As a side-note, I was slightly amused that a google scholar search for "highly predictive polygenic disease" turns up zero hits. Hopefully this will change in the years to come...

Type I Diabetes: From the interacting chromosomal regions explored by Bergholdt et. al, the WDR1, LMO7, HNRPLL and RPS15A genes are potential T1D candidate genes. These genes are involved in transcriptional regulation, DNA binding, RNA binding, ion channel activity, ATP synthesis, actin binding and natural killer cell mediated cytotoxicity and cell proliferation. Other networks with TNFA (a gene proposed to be essential to the onset of T1D because of its locus near HLA) include genes involved in signal transduction, regulation of transcription, protein biosynthesis and folding, histone activity, ubiquitin-protein ligase activity, as well as response to oxidative stress, also of potential relevance in T1D pathogenesis.
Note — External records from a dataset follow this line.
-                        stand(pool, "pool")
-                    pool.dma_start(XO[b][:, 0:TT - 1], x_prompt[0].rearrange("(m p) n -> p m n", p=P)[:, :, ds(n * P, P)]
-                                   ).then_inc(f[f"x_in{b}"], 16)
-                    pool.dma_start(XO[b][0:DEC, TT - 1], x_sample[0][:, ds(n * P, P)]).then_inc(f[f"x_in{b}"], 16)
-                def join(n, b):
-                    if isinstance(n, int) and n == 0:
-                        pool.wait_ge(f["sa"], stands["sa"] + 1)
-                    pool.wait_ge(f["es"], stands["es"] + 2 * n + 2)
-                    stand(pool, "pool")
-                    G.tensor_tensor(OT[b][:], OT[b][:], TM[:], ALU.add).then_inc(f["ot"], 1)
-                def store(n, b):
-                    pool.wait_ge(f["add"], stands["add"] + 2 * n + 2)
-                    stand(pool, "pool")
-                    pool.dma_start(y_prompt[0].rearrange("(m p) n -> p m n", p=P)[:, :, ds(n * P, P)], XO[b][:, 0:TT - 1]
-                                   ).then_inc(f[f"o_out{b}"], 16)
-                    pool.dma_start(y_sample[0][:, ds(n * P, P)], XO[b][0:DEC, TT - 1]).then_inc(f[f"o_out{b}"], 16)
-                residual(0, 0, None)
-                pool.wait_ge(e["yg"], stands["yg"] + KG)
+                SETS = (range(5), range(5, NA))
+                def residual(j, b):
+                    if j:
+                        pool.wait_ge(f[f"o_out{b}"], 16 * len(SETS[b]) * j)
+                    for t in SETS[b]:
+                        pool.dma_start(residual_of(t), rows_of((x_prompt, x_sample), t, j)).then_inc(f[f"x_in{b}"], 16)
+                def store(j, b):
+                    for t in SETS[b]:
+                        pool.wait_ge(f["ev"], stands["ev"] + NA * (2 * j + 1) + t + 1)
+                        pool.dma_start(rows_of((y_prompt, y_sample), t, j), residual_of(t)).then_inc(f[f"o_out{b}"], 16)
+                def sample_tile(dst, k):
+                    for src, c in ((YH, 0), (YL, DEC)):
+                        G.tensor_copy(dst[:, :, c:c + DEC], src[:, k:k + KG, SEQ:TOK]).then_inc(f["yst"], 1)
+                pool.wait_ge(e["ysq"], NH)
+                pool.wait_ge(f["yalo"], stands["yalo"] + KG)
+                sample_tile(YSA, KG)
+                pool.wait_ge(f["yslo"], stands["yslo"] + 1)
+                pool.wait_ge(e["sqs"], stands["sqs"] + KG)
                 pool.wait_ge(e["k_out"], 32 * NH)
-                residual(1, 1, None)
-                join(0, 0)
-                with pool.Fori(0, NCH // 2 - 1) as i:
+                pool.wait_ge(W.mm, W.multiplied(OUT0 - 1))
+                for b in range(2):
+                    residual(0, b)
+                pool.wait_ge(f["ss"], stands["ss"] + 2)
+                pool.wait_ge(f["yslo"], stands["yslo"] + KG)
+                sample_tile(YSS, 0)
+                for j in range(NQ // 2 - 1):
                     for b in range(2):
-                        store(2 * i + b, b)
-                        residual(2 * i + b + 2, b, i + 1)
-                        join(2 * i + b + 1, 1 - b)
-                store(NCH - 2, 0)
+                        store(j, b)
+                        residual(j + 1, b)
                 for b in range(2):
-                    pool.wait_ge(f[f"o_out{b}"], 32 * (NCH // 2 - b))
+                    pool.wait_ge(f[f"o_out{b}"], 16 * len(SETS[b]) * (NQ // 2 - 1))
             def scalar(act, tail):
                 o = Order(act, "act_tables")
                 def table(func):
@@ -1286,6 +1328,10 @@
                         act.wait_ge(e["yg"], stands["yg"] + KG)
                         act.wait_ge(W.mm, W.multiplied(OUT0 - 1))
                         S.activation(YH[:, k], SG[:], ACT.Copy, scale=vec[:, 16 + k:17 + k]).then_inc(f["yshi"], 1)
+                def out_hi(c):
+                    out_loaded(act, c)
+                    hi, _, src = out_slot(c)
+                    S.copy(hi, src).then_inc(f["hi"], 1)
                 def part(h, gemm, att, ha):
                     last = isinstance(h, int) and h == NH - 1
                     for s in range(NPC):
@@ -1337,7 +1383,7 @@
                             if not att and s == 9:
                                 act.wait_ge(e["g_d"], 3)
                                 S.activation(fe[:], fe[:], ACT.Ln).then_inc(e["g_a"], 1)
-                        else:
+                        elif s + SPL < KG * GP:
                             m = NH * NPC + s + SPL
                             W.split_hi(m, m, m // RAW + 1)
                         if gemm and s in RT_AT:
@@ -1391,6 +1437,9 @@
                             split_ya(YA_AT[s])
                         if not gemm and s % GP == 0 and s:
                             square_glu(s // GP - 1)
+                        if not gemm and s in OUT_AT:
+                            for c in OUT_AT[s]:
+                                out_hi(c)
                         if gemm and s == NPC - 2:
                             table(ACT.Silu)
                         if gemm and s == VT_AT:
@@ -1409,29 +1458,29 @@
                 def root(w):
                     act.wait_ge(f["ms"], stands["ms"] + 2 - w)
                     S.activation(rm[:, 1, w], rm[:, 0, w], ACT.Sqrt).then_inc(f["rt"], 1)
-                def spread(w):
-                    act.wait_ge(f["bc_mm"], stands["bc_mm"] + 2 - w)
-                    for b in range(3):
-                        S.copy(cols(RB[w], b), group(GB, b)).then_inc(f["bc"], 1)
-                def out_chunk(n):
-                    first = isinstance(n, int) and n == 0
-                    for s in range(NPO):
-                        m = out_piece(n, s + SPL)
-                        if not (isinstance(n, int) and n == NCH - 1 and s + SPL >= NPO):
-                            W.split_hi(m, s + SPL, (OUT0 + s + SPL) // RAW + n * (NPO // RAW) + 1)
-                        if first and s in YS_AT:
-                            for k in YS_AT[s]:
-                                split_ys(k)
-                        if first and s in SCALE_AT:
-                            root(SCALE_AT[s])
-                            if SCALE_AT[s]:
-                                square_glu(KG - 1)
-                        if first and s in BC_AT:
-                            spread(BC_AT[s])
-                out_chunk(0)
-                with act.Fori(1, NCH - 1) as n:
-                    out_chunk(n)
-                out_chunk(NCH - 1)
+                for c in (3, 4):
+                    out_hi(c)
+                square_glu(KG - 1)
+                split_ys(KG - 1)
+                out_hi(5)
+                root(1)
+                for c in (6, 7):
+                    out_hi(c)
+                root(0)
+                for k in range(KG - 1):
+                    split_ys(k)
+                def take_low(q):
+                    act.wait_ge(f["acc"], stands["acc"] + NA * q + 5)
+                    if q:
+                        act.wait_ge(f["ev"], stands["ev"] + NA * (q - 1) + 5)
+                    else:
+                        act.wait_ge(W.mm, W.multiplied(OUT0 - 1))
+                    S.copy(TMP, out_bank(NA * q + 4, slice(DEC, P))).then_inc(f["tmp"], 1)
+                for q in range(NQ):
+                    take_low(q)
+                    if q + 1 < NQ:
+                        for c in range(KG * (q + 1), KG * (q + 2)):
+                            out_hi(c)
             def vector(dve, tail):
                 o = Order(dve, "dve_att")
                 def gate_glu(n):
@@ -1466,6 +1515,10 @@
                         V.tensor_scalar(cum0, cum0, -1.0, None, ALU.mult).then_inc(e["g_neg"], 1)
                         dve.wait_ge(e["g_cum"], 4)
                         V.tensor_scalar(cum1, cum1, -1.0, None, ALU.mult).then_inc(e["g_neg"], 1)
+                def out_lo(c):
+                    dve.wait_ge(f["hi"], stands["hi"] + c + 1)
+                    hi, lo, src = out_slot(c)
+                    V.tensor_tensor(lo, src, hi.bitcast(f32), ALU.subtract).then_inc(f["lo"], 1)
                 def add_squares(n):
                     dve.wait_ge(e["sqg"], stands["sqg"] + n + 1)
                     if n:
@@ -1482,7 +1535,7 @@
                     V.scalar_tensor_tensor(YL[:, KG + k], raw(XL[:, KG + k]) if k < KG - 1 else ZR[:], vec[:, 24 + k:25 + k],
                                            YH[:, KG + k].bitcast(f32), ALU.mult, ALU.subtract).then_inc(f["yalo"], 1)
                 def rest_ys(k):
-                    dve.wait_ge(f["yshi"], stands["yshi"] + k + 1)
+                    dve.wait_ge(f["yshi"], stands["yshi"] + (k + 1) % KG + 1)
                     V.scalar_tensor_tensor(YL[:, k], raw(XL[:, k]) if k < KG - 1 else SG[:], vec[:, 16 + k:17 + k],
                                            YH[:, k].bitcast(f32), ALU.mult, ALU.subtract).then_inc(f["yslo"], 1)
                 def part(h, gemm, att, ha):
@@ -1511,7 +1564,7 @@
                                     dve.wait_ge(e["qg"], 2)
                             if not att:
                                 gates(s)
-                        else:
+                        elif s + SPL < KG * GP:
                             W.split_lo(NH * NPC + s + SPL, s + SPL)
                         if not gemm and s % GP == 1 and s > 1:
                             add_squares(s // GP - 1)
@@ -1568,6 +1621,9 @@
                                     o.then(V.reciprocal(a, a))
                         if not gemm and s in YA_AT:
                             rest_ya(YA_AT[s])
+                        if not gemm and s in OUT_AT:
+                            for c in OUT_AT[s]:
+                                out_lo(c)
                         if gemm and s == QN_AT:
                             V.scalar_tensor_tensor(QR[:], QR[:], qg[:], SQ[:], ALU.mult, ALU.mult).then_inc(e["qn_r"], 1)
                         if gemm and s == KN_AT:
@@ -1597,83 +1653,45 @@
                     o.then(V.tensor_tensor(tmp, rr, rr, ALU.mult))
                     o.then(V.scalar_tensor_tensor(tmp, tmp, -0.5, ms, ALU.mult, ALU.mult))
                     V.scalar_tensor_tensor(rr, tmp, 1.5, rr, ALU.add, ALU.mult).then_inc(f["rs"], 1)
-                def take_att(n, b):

In their analysis, Bergholdt et. al obtained protein interaction data from the databases BIND, MINT, IntAct, KEGG annotated protein-protein interactions (PPrel), KEGG Enzymes involved in neighboring steps (ECrel) and Reactome proteins involved in the same complex, indirect complex or same or indirect reaction. These databases could be useful to us in potentially determining SNP effects on protein-protein interactions, and we may be able to incorporate their method of visualization in our own program.
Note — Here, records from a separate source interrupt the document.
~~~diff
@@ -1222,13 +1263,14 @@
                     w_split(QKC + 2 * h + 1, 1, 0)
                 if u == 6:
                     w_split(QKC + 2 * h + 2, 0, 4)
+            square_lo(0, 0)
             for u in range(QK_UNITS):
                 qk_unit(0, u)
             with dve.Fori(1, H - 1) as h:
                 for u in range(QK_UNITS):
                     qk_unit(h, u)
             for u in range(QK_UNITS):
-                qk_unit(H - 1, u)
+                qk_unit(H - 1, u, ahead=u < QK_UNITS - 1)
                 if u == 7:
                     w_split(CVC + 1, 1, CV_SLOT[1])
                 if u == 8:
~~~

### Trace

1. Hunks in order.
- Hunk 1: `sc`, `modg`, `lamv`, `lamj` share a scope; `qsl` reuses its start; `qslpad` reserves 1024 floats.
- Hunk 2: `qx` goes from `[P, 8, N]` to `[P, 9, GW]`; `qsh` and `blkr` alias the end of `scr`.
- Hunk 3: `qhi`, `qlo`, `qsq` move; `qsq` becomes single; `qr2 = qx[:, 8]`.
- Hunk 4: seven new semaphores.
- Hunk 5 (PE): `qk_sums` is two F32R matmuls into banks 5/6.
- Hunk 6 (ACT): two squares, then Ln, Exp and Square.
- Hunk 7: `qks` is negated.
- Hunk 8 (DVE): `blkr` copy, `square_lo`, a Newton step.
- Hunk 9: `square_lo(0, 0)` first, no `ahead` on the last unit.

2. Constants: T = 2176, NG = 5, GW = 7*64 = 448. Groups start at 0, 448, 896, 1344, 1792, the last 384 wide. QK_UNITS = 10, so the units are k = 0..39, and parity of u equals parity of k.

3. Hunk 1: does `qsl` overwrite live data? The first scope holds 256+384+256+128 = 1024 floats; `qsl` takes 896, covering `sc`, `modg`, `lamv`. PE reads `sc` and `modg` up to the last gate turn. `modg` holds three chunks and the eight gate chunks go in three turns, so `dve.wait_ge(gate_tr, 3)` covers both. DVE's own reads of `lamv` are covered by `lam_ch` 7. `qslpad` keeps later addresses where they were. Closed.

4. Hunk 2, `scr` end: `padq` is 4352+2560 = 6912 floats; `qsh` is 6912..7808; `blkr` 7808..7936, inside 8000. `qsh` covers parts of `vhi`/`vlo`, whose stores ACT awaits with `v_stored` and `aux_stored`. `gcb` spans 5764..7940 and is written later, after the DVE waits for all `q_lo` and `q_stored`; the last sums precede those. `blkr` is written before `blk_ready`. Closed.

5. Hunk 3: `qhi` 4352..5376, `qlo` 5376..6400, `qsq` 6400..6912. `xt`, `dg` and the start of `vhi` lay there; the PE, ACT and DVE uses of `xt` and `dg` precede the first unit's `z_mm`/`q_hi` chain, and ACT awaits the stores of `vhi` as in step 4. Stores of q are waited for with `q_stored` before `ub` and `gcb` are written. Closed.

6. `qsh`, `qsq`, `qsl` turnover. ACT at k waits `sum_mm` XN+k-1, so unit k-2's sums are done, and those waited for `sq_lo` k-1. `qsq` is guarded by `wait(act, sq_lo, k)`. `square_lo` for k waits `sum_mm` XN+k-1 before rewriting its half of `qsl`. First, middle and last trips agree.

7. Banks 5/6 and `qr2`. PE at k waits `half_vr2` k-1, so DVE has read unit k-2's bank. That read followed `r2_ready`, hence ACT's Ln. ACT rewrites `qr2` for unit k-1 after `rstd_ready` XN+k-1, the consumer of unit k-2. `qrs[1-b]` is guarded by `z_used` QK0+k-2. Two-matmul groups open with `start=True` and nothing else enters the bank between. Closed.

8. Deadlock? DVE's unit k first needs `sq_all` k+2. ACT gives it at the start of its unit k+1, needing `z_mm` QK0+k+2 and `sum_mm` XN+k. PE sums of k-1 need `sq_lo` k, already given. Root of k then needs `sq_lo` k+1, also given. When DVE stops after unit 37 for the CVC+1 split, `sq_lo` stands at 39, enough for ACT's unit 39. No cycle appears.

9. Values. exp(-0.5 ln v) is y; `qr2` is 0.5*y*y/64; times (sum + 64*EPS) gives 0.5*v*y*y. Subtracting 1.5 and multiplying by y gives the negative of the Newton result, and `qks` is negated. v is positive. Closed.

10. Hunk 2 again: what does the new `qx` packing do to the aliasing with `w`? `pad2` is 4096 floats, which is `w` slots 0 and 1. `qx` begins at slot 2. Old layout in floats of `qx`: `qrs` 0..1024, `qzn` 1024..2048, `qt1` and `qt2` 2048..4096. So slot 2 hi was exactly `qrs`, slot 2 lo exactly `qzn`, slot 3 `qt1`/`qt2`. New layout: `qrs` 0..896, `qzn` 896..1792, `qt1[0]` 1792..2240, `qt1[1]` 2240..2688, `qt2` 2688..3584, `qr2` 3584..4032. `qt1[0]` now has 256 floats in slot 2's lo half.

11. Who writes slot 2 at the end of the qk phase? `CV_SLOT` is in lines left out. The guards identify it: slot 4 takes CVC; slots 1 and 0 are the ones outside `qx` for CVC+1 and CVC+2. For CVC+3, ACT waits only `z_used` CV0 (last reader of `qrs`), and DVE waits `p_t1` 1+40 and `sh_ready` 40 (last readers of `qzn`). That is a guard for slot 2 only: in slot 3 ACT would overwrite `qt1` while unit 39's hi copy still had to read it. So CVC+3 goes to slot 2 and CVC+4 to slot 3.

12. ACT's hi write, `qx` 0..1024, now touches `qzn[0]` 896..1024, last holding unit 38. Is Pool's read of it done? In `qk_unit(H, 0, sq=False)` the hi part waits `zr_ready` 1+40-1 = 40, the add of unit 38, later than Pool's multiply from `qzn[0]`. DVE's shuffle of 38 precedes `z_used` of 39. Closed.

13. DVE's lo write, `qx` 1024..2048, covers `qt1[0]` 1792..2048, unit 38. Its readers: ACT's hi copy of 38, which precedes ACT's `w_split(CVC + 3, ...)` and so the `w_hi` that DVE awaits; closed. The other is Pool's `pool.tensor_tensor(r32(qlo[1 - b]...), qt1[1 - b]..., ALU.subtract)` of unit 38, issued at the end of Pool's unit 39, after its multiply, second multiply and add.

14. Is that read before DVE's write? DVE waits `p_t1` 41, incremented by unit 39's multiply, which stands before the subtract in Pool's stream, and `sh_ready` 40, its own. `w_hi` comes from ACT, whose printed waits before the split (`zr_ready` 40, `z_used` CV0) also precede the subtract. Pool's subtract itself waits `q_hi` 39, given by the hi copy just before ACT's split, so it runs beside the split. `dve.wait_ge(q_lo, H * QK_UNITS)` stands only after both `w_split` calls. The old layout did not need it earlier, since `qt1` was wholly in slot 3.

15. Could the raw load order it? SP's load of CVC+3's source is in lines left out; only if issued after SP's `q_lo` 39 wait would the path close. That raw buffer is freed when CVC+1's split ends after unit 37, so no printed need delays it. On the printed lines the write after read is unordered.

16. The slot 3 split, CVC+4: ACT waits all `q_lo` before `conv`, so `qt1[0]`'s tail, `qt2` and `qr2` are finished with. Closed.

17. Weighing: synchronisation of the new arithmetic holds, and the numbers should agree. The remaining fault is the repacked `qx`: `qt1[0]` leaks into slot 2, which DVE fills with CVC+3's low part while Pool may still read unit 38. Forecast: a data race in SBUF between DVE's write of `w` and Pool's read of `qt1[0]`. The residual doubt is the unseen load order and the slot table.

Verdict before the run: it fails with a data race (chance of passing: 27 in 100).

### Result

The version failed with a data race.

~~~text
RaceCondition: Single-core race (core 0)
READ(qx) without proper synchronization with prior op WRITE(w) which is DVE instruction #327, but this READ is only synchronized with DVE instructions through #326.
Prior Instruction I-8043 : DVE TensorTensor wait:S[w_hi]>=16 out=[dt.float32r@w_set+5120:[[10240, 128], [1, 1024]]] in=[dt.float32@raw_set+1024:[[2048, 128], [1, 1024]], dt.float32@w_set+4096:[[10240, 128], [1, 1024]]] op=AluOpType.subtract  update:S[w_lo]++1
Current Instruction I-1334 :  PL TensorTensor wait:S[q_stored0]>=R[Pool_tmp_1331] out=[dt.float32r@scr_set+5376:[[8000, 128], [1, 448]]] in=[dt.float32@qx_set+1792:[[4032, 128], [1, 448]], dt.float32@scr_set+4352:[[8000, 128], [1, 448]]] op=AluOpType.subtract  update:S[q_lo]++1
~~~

Here's their paper: Integrative analysis for finding genes and networks involved in diabetes and other complex diseases

Protein network interactions described by Bergholdt et. al in Type I Diabetes
Significant functional modules described by Bergholdt et. al in Type I Diabetes

Other Projects for the Trait-O-Matic Add-on

Looking into Pharmacogenetics

  • If we look at table 1, we find a list of polymorphisms of genes important to drug metabolism, and how they would effect different phenotypes. We could start immediately searching for these polymorphisms in the genomes entered as input and scan for these specific mutations, thus being able to readily point spew out a phenotype.
  • Perhaps in order to make our searching method more efficient, we could first look for genes involved in the most number of pathways such as CYP3A4, and look for mutations in those, and then work our way from most common to least common. It is nice that in this picture we can start looking at genes in terms of frequency.
  • Another interesting find in this article was that pharmacogenetic polymorphisms differ in frequency among ethnic and racial groups. So now we would know to include these as a primary criteria when we choose to look at external factors.